Below are the records. How many of their lines contain "range"? Give only the number.

======== AVAILABLE RECORDS ========

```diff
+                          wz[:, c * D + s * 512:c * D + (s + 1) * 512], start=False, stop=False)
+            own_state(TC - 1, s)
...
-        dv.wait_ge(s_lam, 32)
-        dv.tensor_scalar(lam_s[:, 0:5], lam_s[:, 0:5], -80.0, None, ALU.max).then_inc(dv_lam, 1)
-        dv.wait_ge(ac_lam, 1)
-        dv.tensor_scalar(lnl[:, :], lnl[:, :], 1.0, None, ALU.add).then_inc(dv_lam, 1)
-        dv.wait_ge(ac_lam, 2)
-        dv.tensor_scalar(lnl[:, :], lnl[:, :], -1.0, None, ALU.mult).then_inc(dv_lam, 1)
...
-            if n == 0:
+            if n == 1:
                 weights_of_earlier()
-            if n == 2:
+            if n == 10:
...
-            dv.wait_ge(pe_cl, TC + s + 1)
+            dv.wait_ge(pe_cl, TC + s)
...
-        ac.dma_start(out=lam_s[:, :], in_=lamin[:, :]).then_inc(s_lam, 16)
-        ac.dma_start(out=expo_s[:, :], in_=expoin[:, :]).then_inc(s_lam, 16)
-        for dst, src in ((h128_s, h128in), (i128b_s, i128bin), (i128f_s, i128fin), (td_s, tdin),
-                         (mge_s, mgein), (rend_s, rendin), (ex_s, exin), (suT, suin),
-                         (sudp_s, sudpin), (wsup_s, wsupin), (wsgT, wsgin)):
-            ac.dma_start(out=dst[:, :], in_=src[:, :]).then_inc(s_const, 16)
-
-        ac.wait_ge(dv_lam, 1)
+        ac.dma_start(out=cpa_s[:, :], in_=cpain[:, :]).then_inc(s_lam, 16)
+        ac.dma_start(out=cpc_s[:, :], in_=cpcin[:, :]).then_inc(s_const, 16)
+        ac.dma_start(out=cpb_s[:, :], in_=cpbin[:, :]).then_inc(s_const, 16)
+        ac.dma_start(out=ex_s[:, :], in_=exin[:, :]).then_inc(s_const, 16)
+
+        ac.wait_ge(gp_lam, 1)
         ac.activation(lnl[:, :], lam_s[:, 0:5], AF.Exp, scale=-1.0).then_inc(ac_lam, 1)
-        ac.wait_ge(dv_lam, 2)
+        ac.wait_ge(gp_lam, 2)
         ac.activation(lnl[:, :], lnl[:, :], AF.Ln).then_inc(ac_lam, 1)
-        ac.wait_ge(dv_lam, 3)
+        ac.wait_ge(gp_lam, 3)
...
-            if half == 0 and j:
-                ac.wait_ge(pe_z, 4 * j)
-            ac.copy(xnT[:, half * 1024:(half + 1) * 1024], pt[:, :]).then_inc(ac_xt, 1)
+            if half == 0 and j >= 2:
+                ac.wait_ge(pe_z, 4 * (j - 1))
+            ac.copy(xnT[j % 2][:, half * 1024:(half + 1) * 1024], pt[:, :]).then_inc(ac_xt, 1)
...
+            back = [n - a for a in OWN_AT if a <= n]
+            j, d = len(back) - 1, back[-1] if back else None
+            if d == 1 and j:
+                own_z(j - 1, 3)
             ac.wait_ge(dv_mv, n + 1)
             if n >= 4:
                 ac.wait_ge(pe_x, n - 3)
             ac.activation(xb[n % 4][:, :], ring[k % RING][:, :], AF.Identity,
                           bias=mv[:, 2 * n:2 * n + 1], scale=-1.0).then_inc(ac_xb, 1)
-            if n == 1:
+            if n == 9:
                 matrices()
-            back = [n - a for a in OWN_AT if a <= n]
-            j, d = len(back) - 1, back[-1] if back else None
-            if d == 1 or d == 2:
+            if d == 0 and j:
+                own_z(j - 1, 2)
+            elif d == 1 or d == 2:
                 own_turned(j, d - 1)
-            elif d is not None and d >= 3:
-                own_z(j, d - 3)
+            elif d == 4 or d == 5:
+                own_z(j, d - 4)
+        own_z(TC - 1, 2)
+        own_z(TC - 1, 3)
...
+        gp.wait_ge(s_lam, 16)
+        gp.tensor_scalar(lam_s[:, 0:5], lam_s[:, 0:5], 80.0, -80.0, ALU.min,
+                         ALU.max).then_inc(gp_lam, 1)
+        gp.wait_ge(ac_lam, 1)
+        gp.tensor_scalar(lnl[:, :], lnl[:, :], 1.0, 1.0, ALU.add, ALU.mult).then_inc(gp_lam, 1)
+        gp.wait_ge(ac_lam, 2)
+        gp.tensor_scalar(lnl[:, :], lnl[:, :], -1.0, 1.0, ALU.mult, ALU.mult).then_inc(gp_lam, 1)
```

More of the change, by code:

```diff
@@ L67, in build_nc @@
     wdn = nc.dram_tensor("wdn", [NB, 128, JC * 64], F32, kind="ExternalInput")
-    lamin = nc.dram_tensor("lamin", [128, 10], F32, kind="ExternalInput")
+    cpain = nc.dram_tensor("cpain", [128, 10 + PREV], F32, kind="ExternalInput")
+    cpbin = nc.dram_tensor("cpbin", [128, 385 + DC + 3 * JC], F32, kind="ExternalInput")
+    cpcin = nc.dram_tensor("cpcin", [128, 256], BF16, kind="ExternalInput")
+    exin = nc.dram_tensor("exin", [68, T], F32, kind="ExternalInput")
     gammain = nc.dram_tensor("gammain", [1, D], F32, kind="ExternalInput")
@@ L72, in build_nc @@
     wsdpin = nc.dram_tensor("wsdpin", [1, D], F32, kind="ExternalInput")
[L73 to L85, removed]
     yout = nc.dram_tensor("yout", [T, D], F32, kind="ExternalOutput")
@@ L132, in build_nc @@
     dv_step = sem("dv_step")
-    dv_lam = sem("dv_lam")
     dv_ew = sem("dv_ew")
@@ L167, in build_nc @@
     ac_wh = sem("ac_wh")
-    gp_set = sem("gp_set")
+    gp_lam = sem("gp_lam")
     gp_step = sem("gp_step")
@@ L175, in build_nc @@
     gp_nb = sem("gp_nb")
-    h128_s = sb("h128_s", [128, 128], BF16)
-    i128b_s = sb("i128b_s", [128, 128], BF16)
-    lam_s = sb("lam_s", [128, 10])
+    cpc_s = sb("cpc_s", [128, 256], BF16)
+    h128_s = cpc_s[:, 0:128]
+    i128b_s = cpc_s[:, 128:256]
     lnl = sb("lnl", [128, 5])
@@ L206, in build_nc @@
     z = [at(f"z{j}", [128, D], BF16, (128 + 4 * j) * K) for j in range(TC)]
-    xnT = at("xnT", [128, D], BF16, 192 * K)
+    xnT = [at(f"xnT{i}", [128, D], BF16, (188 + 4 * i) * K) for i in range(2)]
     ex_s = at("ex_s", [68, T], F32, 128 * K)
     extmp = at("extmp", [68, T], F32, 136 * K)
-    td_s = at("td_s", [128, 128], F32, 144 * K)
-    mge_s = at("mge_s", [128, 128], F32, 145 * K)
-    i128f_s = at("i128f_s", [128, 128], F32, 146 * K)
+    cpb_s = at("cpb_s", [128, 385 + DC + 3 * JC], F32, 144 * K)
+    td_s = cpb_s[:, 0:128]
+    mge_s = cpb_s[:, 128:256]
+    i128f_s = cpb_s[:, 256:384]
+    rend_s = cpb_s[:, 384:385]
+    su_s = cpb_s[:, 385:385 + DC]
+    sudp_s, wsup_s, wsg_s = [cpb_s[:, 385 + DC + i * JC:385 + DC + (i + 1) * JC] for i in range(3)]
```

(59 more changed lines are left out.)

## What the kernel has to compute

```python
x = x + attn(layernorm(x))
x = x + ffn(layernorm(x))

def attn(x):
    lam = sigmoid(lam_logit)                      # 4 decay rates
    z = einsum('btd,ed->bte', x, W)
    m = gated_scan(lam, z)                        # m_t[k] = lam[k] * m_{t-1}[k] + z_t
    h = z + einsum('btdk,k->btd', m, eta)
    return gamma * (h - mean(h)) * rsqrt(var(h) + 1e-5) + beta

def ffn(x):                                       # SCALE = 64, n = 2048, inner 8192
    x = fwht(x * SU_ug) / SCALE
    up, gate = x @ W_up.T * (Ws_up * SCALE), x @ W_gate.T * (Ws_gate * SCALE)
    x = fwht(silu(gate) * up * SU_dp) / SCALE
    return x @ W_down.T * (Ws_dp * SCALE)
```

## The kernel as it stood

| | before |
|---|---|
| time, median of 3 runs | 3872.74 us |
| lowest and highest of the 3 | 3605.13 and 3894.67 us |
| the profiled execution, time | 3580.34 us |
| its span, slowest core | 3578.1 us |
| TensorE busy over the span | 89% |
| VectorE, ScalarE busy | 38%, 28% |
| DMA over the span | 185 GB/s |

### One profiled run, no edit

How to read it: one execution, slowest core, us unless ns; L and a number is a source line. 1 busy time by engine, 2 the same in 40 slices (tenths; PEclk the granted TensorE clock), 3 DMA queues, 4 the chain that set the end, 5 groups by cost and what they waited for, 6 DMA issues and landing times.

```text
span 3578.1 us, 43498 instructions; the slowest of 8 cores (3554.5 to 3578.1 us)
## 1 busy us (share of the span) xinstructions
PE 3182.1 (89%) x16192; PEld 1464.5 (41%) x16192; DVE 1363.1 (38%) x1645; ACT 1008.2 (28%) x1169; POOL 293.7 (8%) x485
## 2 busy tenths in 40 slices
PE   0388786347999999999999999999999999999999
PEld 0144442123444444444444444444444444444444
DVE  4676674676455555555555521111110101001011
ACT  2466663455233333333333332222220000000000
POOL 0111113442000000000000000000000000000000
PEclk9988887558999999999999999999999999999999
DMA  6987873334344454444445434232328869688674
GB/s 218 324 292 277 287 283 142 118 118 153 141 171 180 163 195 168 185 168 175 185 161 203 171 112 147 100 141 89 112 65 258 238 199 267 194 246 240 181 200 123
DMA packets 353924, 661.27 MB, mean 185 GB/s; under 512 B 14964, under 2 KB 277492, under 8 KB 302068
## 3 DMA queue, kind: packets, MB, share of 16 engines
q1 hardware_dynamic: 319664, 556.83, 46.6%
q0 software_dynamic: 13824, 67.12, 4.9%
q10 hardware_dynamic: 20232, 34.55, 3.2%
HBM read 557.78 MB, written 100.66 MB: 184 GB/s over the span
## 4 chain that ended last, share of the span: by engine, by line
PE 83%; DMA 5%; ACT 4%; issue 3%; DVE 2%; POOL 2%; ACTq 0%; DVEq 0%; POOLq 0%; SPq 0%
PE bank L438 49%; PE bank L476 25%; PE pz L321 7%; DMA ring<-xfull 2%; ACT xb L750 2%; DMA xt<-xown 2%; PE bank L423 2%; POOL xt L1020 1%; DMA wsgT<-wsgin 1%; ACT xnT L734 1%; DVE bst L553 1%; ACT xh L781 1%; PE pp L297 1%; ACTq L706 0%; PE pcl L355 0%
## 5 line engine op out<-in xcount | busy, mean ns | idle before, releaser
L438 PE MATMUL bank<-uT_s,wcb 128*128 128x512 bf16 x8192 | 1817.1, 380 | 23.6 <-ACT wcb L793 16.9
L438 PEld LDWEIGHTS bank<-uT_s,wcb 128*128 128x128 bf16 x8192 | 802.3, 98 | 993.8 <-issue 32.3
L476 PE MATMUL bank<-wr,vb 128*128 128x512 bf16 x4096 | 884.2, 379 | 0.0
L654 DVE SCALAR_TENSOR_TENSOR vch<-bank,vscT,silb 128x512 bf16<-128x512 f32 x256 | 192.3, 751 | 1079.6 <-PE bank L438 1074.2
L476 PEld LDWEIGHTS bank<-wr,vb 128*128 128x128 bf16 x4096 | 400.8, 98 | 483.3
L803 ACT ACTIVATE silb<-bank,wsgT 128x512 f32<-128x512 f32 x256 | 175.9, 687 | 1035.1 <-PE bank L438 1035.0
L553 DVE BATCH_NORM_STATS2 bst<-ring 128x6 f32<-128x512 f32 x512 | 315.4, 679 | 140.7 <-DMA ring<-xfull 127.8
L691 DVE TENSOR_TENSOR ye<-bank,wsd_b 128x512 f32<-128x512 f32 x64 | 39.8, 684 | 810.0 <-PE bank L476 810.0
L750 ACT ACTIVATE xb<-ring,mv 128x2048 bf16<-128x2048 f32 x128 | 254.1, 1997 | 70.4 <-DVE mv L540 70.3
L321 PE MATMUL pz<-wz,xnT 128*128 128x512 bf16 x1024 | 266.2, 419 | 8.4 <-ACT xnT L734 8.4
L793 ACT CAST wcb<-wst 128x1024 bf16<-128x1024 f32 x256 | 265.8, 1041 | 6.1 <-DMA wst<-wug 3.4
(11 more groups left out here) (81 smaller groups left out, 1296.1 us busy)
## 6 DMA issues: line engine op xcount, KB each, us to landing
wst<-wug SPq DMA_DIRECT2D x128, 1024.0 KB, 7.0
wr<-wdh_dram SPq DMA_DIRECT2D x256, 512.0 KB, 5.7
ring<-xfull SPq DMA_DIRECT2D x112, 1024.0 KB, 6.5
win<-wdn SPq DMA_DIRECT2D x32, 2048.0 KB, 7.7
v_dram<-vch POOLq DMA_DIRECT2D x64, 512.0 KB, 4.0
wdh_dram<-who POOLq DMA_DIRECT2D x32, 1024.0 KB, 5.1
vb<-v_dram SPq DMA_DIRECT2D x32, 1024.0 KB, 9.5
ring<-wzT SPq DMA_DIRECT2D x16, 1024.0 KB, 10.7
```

========

## ANSWER TO THIS PROBLEM
3